Copy out the lines of the records below, and only those lines, from the one with "- That copy" through the one with "### Why the prediction missed", exactly as they appear.
START Exercise data
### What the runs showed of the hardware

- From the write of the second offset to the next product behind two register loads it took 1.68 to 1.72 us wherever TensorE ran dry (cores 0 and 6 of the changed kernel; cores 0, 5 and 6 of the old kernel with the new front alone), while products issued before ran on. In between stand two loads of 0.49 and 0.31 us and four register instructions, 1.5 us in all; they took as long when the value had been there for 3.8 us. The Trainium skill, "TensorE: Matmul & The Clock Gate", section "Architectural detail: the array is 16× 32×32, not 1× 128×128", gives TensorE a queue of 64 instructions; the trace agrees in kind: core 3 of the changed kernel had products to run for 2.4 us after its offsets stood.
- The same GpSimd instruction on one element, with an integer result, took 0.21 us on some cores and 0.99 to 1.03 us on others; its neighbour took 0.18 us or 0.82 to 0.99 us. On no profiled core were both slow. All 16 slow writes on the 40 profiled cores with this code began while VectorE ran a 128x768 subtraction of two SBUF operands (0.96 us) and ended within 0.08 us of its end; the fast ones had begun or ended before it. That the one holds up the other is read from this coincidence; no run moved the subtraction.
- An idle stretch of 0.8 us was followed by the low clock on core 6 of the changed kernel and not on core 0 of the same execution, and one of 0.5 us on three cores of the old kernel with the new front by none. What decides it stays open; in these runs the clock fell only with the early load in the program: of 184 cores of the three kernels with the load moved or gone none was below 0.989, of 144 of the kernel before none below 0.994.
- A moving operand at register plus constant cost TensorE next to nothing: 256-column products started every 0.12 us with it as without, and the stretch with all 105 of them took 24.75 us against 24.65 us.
END Exercise data
START Exercise data
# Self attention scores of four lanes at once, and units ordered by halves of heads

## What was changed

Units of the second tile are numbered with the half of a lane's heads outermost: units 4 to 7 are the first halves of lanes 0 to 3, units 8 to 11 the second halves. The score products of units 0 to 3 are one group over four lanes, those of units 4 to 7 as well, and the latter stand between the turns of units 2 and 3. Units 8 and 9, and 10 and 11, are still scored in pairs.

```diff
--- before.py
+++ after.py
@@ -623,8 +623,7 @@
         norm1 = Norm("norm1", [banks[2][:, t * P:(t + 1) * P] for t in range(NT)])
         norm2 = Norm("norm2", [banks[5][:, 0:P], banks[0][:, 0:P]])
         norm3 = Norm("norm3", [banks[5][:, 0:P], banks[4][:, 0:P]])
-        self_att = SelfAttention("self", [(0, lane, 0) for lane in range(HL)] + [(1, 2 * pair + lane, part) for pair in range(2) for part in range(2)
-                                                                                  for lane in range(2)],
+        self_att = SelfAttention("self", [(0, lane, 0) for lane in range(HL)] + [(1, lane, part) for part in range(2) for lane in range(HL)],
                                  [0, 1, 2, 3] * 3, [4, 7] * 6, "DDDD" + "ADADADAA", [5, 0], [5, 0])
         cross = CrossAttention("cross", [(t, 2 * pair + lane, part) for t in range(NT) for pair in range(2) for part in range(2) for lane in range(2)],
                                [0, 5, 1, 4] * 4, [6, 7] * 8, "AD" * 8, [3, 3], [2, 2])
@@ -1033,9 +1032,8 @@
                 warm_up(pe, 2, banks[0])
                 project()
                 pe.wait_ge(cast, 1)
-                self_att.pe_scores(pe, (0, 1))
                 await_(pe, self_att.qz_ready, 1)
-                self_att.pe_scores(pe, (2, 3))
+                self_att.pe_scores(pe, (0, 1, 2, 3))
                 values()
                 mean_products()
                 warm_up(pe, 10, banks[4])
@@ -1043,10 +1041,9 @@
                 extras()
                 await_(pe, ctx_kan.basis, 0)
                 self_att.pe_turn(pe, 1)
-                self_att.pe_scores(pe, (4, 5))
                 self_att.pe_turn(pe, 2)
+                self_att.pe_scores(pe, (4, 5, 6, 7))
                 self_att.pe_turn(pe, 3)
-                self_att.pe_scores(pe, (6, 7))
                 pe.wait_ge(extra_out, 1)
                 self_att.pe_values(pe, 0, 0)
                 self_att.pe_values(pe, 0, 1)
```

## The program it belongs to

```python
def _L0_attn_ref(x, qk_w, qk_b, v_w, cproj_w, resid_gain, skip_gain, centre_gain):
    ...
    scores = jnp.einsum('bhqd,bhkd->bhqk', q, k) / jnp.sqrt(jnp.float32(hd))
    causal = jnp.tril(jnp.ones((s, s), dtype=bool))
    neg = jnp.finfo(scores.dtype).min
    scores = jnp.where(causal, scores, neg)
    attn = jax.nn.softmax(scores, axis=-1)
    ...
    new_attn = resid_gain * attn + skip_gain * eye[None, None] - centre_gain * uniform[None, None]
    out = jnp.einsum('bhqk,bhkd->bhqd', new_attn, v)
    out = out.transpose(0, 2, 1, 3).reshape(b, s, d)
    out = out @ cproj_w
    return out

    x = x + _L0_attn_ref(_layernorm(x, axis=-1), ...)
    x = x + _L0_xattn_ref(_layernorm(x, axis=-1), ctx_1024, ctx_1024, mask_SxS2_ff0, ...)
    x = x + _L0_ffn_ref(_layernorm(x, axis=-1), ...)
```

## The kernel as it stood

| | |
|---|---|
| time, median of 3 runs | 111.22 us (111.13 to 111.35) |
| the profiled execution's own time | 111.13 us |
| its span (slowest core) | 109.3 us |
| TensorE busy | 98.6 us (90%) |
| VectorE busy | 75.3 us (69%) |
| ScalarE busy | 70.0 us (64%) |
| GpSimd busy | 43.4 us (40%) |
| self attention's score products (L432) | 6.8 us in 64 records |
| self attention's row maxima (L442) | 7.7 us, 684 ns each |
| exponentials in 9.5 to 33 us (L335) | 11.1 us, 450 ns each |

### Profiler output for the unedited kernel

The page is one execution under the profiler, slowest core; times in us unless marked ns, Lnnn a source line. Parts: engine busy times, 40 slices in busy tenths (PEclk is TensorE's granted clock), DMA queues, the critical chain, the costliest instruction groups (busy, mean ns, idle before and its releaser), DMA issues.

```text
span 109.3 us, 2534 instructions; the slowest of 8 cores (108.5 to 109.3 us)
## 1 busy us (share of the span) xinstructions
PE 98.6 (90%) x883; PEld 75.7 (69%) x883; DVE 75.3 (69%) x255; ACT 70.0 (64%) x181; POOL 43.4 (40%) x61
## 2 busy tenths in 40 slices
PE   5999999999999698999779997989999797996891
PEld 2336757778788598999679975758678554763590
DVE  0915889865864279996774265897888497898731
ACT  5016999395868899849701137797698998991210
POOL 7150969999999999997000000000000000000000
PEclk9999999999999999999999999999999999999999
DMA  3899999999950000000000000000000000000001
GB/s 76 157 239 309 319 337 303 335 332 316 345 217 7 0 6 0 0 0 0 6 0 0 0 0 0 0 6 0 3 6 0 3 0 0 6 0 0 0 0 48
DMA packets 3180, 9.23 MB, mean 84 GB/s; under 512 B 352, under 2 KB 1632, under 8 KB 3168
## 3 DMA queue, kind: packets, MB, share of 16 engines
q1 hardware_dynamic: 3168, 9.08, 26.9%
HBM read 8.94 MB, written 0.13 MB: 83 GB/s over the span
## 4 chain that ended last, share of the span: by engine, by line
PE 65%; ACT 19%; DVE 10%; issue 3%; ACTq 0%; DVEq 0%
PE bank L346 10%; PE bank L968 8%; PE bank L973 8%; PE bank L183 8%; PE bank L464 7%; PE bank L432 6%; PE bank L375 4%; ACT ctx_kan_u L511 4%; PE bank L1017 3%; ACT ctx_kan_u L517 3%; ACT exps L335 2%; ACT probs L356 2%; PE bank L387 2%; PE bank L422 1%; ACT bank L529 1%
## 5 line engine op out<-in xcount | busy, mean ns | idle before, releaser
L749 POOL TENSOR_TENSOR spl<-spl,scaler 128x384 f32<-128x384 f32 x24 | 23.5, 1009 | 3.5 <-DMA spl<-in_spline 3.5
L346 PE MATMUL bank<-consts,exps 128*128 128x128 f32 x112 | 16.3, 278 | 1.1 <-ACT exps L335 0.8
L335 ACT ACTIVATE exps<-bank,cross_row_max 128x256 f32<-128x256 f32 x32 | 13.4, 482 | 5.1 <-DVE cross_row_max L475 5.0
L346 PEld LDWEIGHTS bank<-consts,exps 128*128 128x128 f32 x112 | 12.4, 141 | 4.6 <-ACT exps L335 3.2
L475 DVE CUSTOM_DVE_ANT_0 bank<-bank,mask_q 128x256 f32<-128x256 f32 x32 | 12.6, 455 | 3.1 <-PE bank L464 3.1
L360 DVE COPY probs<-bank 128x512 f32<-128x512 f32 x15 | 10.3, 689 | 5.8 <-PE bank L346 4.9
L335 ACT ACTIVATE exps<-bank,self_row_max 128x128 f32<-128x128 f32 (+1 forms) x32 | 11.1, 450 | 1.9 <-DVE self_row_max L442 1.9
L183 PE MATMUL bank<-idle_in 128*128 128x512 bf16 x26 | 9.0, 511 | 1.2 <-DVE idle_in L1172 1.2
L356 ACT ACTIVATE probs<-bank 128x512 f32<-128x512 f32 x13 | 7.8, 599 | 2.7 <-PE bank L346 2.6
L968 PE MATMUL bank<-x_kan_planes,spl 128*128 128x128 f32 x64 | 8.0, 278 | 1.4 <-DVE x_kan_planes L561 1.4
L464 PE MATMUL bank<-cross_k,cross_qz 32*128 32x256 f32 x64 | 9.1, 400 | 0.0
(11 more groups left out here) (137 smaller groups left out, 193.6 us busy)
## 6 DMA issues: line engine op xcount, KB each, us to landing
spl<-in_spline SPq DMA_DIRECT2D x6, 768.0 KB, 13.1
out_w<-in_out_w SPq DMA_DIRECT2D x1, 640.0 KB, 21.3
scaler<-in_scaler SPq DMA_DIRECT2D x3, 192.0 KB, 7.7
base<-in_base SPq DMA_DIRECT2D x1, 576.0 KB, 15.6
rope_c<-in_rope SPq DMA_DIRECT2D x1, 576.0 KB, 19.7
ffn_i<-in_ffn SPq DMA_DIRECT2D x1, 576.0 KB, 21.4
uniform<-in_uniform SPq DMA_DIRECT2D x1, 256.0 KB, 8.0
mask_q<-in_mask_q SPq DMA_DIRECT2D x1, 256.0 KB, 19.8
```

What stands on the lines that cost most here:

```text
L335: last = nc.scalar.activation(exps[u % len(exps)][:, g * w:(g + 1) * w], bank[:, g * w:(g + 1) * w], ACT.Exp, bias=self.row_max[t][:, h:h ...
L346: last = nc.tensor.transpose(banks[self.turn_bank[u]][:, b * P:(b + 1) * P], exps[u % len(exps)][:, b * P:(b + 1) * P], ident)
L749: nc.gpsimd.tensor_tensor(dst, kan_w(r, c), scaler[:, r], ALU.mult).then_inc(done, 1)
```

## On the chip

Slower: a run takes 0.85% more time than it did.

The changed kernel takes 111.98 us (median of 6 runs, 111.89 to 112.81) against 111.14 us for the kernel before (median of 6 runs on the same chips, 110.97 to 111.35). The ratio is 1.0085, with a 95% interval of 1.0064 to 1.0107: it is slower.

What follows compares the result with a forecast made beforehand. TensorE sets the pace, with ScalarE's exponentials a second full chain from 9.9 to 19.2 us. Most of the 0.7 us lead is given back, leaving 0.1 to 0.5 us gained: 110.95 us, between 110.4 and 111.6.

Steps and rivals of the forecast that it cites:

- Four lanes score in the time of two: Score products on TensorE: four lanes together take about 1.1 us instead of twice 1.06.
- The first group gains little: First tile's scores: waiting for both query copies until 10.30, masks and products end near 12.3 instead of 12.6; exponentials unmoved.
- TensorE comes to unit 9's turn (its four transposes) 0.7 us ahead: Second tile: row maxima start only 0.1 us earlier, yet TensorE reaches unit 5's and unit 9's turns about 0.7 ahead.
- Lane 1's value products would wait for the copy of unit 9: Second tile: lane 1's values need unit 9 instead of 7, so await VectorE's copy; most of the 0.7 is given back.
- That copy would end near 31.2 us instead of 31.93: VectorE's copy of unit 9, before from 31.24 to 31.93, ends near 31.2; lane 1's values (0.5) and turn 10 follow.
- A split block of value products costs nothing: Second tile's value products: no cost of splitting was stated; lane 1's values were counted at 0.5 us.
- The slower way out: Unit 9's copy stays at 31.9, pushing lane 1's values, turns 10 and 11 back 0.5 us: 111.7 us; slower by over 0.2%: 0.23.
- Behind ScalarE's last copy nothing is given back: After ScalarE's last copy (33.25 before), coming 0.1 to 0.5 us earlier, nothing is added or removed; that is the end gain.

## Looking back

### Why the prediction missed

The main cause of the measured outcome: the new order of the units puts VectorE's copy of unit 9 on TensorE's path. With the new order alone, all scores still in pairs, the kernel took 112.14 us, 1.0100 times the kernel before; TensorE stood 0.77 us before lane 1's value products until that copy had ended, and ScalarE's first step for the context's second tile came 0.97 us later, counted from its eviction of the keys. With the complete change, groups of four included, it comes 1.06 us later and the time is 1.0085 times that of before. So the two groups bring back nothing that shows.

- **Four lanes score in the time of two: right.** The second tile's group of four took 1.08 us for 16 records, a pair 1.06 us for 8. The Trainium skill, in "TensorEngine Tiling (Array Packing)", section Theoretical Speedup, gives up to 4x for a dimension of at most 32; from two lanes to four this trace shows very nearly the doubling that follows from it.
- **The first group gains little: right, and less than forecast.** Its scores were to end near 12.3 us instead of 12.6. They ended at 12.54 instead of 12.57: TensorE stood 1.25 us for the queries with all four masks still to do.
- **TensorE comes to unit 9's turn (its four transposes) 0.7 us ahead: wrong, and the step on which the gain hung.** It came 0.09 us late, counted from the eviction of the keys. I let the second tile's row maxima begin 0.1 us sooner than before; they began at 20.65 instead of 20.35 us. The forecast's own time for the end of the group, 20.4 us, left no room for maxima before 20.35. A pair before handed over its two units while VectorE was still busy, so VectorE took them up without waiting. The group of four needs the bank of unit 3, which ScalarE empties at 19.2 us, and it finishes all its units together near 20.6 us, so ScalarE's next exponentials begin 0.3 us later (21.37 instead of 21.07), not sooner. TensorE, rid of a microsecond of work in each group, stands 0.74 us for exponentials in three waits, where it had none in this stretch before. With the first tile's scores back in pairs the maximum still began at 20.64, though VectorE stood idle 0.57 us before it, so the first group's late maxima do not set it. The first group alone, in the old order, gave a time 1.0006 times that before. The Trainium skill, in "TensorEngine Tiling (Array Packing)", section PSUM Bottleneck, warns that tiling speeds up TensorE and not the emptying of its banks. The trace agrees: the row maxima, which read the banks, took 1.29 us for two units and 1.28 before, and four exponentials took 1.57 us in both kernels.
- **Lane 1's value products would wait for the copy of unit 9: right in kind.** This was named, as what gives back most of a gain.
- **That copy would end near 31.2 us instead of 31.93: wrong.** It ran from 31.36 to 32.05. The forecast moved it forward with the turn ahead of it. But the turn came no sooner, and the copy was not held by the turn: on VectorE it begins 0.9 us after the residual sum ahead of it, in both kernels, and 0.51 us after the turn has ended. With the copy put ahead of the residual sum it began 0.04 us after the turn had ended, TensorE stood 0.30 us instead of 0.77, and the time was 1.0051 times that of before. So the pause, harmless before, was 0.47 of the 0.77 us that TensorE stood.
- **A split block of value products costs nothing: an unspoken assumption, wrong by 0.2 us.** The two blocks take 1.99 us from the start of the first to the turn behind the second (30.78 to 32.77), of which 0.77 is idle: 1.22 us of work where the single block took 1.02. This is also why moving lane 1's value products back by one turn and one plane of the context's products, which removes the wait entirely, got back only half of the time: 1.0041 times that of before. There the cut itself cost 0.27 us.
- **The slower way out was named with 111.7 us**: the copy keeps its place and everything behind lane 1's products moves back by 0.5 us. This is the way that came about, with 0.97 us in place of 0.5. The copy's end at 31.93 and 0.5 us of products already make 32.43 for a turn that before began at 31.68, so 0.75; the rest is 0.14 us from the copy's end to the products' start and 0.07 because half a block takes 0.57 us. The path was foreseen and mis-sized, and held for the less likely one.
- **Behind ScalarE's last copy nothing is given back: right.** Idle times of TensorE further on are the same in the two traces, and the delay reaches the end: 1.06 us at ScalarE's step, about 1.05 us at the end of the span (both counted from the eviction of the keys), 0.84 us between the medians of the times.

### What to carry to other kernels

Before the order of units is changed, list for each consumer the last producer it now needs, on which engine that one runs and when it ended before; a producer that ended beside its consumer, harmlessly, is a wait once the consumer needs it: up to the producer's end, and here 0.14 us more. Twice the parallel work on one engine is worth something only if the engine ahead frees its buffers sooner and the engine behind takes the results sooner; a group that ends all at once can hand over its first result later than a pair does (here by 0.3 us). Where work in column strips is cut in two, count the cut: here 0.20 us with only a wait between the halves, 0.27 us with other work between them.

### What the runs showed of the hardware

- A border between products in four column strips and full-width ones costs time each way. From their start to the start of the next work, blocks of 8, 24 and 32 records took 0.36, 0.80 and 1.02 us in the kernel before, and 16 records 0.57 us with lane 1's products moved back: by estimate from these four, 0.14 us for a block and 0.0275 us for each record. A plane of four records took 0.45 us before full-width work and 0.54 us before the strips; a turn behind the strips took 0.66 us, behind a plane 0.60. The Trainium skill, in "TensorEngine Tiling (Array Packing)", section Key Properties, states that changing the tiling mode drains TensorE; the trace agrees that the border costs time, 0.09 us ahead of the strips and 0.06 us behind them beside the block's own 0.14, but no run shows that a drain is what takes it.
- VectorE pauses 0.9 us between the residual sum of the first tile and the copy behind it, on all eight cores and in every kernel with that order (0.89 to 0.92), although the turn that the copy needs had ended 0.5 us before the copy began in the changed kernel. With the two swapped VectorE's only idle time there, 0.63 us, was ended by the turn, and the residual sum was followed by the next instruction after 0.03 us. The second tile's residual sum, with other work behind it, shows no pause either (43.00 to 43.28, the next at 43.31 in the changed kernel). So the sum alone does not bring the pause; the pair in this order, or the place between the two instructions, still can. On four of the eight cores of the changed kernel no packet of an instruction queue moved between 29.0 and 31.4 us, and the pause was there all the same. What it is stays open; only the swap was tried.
END Exercise data
▸ Your response:
- That copy would end near 31.2 us instead of 31.93: VectorE's copy of unit 9, before from 31.24 to 31.93, ends near 31.2; lane 1's values (0.5) and turn 10 follow.
- A split block of value products costs nothing: Second tile's value products: no cost of splitting was stated; lane 1's values were counted at 0.5 us.
- The slower way out: Unit 9's copy stays at 31.9, pushing lane 1's values, turns 10 and 11 back 0.5 us: 111.7 us; slower by over 0.2%: 0.23.
- Behind ScalarE's last copy nothing is given back: After ScalarE's last copy (33.25 before), coming 0.1 to 0.5 us earlier, nothing is added or removed; that is the end gain.

## Looking back

### Why the prediction missed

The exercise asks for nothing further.